Of the lines below, report only those that contain "mult".

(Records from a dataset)
<<<<
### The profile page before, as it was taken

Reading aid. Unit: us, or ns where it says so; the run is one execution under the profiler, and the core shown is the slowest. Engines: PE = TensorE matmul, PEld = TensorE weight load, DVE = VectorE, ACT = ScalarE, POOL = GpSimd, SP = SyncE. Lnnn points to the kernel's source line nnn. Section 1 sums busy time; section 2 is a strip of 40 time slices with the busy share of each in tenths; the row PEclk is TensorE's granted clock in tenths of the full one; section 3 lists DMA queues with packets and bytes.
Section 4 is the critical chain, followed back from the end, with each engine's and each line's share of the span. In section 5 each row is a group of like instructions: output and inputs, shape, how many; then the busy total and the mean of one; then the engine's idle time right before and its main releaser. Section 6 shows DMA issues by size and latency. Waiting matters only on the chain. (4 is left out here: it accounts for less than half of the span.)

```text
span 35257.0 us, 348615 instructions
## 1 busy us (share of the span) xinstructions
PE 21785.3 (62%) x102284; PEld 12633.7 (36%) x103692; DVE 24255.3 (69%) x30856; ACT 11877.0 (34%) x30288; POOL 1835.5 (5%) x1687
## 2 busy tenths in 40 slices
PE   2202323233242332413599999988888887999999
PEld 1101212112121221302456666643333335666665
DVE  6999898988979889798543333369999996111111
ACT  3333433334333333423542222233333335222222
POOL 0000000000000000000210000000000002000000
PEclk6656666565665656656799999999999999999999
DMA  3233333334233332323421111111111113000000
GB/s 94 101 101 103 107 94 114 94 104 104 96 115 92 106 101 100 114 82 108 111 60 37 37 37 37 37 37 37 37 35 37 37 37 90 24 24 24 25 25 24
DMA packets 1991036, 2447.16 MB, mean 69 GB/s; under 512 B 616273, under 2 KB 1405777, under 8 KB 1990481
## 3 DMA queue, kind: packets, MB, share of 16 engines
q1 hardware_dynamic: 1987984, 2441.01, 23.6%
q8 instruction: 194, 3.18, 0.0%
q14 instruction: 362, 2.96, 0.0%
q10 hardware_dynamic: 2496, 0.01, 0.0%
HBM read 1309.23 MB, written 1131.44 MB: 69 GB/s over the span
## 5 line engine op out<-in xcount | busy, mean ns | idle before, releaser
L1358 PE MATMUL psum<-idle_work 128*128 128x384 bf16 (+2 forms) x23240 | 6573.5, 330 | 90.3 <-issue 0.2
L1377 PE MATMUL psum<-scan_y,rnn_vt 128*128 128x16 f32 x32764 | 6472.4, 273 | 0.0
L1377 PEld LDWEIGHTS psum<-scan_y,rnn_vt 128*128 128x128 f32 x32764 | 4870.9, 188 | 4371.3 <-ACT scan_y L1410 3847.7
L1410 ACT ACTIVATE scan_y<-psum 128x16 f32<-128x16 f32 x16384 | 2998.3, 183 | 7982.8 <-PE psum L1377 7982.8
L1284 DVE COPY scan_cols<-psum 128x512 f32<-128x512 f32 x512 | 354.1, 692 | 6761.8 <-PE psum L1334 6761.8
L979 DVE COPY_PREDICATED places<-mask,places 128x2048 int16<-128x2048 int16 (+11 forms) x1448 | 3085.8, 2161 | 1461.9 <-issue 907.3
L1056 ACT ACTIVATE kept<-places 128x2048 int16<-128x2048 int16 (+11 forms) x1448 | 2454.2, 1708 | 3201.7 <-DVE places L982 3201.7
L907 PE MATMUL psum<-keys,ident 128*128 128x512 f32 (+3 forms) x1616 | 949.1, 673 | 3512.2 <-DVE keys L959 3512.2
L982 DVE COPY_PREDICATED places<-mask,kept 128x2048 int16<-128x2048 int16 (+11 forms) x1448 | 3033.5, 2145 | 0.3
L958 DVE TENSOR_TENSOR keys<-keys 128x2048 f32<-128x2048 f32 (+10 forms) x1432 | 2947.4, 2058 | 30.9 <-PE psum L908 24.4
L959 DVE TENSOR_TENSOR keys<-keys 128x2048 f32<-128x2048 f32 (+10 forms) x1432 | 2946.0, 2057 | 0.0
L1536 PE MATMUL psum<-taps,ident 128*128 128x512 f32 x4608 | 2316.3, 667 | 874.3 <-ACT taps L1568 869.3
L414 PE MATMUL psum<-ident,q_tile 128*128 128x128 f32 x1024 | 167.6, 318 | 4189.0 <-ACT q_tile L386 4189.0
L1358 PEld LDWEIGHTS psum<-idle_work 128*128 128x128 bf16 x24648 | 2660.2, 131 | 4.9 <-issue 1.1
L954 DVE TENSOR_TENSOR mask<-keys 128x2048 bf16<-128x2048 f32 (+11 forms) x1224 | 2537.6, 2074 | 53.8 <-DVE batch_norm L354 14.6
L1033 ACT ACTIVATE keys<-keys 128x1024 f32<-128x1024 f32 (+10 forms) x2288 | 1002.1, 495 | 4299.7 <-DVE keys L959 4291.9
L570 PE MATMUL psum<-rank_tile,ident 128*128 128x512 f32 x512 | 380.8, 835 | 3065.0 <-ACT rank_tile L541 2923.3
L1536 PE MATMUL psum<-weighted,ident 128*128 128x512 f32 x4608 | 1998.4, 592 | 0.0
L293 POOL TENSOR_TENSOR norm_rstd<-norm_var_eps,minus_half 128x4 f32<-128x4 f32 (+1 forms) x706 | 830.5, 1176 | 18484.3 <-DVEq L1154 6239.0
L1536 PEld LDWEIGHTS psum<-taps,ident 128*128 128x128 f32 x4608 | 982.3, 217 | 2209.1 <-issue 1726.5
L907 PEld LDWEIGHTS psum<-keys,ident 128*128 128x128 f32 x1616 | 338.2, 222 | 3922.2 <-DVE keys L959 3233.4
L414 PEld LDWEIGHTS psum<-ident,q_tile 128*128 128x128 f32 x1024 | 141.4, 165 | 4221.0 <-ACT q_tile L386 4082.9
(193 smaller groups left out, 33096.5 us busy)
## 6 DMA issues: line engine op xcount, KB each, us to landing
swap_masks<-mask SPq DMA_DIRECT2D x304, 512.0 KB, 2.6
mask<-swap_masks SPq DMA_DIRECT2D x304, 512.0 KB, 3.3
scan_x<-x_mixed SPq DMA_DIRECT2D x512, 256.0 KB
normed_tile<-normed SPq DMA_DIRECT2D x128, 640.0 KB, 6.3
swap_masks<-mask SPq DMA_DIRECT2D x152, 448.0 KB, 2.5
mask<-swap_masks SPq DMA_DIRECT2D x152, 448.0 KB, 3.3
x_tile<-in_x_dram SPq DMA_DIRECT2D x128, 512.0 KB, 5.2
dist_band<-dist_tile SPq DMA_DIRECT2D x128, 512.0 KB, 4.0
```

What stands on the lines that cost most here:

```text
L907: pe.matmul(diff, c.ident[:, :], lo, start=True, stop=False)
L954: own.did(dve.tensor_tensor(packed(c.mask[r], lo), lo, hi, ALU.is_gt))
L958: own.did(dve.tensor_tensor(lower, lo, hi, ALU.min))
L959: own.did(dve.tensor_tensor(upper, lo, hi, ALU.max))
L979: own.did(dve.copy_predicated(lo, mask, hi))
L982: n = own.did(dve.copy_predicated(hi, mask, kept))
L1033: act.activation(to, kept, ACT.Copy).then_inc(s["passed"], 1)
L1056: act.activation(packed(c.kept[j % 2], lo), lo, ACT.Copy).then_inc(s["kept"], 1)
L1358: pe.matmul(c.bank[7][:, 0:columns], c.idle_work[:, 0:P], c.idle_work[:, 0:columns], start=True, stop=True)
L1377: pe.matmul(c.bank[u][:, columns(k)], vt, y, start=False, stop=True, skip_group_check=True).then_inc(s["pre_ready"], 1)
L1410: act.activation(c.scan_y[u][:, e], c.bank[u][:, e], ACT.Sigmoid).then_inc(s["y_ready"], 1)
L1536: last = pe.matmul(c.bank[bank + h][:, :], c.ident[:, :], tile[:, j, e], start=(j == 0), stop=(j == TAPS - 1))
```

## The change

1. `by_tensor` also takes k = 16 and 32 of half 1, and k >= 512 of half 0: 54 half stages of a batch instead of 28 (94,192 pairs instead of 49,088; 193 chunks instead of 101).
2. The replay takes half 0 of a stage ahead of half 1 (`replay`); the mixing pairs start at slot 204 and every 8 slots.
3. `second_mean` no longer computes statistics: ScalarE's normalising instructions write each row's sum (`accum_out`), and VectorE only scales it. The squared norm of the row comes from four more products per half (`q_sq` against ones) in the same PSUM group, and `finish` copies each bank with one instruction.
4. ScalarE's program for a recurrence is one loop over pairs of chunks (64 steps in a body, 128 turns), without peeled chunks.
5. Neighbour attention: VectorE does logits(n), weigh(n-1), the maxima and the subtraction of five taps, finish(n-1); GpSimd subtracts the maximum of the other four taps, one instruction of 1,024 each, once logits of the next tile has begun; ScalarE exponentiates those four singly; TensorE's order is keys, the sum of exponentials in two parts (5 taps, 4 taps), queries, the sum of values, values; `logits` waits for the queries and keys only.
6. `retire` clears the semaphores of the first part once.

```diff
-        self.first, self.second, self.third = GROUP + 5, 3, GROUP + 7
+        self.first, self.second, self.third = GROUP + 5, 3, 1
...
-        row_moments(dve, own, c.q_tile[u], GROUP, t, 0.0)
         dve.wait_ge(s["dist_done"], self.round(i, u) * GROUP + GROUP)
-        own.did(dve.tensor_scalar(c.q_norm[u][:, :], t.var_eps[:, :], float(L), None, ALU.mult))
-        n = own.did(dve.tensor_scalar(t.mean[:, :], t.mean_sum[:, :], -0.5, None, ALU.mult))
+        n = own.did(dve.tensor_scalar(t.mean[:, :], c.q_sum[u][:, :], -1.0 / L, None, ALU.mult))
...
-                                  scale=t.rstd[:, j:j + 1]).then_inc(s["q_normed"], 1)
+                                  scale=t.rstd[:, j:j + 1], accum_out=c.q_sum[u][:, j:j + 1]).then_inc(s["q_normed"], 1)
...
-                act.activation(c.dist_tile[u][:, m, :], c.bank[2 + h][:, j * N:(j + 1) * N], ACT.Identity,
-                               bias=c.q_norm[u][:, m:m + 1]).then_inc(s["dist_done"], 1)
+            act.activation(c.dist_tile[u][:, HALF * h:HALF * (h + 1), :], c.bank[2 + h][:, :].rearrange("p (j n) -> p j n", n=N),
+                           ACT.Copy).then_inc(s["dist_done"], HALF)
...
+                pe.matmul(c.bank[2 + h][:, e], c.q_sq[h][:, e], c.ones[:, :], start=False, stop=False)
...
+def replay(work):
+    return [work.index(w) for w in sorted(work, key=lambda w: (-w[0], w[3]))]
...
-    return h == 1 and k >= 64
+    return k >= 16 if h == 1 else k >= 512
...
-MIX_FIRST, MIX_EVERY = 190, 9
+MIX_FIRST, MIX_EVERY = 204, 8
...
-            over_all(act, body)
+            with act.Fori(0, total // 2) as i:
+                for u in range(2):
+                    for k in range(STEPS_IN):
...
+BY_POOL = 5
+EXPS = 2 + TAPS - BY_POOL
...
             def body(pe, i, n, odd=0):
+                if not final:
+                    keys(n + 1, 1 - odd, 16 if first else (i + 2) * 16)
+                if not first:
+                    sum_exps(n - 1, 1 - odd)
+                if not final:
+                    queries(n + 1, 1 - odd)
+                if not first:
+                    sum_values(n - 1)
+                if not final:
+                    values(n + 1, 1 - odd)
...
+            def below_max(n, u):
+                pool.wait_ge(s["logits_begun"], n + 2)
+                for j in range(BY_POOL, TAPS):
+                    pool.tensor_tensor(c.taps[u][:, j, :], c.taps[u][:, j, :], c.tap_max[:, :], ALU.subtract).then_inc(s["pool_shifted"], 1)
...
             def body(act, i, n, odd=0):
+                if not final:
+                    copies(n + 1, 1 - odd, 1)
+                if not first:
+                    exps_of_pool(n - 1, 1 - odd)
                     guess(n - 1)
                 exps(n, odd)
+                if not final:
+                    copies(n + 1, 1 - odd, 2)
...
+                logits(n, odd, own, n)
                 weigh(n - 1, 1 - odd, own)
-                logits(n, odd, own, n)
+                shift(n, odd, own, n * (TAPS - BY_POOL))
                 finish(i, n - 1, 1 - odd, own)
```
>>>>
*EXERCISE SOLUTION:*
-        own.did(dve.tensor_scalar(c.q_norm[u][:, :], t.var_eps[:, :], float(L), None, ALU.mult))
-        n = own.did(dve.tensor_scalar(t.mean[:, :], t.mean_sum[:, :], -0.5, None, ALU.mult))
+        n = own.did(dve.tensor_scalar(t.mean[:, :], c.q_sum[u][:, :], -1.0 / L, None, ALU.mult))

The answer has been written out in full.